After a successful participation of the module, the student is able to:
1) specify common "top down" and "bottom up" methods of nanofabrication.
2) discuss the impact of spatial confinement on the electronic properties of nanosystems.
3) explain and specify phase-coherent transport phenomena in nanoscale circuits.
4) explain magneto quantum transport phenomena such as the quantum Hall effect.
5) explain and specify single electron and single spin processes in solid state based nanosystems.
6) explain thermoelectric phenomena in nanoscale circuits.
7) differentiate between the different optically induced current contributions in nanoscale systems.
There are no access requirements beyond the ones for the master study.

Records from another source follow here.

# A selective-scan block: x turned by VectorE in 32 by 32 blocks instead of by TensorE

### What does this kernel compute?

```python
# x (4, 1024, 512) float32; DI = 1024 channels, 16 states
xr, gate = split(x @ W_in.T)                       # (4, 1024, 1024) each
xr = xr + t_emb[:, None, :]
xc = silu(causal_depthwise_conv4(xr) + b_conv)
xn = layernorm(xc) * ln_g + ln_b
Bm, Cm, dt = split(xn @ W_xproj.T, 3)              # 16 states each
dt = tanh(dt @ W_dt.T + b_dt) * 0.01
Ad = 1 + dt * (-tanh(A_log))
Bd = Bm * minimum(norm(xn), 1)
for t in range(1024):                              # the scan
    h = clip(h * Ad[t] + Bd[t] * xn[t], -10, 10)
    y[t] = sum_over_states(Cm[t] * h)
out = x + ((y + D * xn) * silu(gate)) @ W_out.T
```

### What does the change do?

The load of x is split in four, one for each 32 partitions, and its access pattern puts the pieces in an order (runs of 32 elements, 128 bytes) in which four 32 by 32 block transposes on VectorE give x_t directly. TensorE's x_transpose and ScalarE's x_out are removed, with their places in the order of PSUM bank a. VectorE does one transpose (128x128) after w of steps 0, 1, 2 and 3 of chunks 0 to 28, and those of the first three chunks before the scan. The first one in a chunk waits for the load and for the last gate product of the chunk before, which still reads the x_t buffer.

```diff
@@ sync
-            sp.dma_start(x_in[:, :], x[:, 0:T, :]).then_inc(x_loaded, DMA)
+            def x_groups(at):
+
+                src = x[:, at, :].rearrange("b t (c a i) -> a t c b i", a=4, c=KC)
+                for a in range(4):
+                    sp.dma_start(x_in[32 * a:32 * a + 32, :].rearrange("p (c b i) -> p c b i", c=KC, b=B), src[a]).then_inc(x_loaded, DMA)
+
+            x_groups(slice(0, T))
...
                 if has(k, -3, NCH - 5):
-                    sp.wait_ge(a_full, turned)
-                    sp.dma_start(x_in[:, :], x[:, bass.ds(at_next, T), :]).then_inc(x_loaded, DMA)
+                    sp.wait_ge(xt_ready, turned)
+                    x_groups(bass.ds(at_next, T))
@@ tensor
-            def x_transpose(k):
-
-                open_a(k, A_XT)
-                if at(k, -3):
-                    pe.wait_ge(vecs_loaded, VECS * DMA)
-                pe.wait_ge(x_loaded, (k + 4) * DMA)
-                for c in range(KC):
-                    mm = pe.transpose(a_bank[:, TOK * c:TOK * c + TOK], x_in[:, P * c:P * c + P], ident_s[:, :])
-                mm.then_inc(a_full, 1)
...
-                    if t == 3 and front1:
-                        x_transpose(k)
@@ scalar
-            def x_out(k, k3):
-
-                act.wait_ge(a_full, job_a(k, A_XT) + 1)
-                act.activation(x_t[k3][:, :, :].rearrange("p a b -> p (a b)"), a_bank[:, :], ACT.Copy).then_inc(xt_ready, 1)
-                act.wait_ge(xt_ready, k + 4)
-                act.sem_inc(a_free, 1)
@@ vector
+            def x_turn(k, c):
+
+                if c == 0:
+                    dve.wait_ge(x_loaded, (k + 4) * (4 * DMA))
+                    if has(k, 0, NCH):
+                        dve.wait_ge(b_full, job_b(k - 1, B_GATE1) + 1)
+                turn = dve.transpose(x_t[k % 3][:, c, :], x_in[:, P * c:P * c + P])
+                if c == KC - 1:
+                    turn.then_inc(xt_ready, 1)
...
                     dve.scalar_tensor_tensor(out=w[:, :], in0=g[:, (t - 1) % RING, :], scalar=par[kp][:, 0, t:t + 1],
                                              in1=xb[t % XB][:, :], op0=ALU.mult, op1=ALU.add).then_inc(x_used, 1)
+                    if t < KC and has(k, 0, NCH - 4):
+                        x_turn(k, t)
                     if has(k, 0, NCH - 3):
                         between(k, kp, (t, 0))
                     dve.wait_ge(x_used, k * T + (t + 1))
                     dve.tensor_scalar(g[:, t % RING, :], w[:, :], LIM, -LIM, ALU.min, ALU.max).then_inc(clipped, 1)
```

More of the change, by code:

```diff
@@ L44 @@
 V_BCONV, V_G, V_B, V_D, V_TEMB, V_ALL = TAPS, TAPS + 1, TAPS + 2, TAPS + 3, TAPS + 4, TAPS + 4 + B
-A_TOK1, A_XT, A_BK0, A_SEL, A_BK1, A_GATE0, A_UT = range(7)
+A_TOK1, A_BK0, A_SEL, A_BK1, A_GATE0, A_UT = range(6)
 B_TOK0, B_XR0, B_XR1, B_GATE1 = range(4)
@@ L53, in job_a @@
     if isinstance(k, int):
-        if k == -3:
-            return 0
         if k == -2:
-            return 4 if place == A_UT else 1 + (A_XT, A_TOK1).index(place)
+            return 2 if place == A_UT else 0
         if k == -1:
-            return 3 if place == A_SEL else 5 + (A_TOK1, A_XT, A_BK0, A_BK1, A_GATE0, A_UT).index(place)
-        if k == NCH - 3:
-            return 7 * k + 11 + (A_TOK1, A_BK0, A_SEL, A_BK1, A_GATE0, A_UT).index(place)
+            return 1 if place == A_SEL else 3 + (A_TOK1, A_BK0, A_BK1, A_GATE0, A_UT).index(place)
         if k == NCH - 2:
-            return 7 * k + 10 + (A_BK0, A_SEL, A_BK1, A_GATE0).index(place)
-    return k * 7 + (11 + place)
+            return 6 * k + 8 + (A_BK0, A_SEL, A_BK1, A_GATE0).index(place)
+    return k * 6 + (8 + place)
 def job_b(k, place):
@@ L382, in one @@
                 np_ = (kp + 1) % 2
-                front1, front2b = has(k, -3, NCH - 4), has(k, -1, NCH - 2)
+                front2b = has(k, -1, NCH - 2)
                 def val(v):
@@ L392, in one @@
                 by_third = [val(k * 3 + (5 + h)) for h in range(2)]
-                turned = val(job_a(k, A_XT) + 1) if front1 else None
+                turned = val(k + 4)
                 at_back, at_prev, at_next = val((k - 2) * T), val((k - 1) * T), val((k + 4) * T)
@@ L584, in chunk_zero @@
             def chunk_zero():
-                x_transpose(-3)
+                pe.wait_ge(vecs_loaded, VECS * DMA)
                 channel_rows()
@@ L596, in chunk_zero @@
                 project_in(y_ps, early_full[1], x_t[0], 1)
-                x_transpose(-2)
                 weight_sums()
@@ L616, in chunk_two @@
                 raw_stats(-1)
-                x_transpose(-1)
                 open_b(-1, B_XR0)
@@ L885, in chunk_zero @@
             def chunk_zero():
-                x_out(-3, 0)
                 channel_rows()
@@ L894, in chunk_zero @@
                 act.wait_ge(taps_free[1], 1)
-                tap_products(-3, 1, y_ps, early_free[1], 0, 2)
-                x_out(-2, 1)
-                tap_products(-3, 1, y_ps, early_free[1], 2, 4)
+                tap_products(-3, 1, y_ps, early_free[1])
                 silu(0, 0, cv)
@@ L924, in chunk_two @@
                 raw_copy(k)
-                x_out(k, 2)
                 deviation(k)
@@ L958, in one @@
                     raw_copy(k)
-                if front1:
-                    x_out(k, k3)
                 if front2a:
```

Courses, Learning and Teaching Methods and Literature
Courses and Schedule
|VU||4||Nanosystems 1||Holleitner, A.||
singular or moved dates
Learning and Teaching Methods
lecture, beamer presentation, board work, exercises in individual and group work, discussion
Lecture script, practise sheets, accompanying internet site, complementary literature
J. H. Davies: The Physics of Low-Dimensional Semiconductors (Cambridge University Press, 1998),
T. Ihn, Semiconductor Nanostructures: Quantum states and electronic transport. (Oxford, 2010)
T. Heinzel: Mesoscopic Electronics in Solid State Nanostructures, (Wiley VCH, 2003),
C. Weisbuch and B. Vinter: Quantum Semiconductor Structures, (Academic Press-1991),
Bushan, Bharat (Editor): “Springer Handbook of Nanotechnology”, (2nd revised and extended edition)
Description of exams and course work
In an oral exam the learning outcome is tested using comprehension questions and sample problems.
In accordance with §12 (8) APSO the exam can be done as a written test. In this case the time duration is 60 minutes.
Remarks on associated module exams
The exam for this module can be taken together with the exam to the associated follow-up module PH2092: Nanosystems 2 / Nanosysteme 2 after the follwoing semester. In this case you need to register for both exams in the following semester.
The exam may be repeated at the end of the semester. There is a possibility to take the exam in the following semester.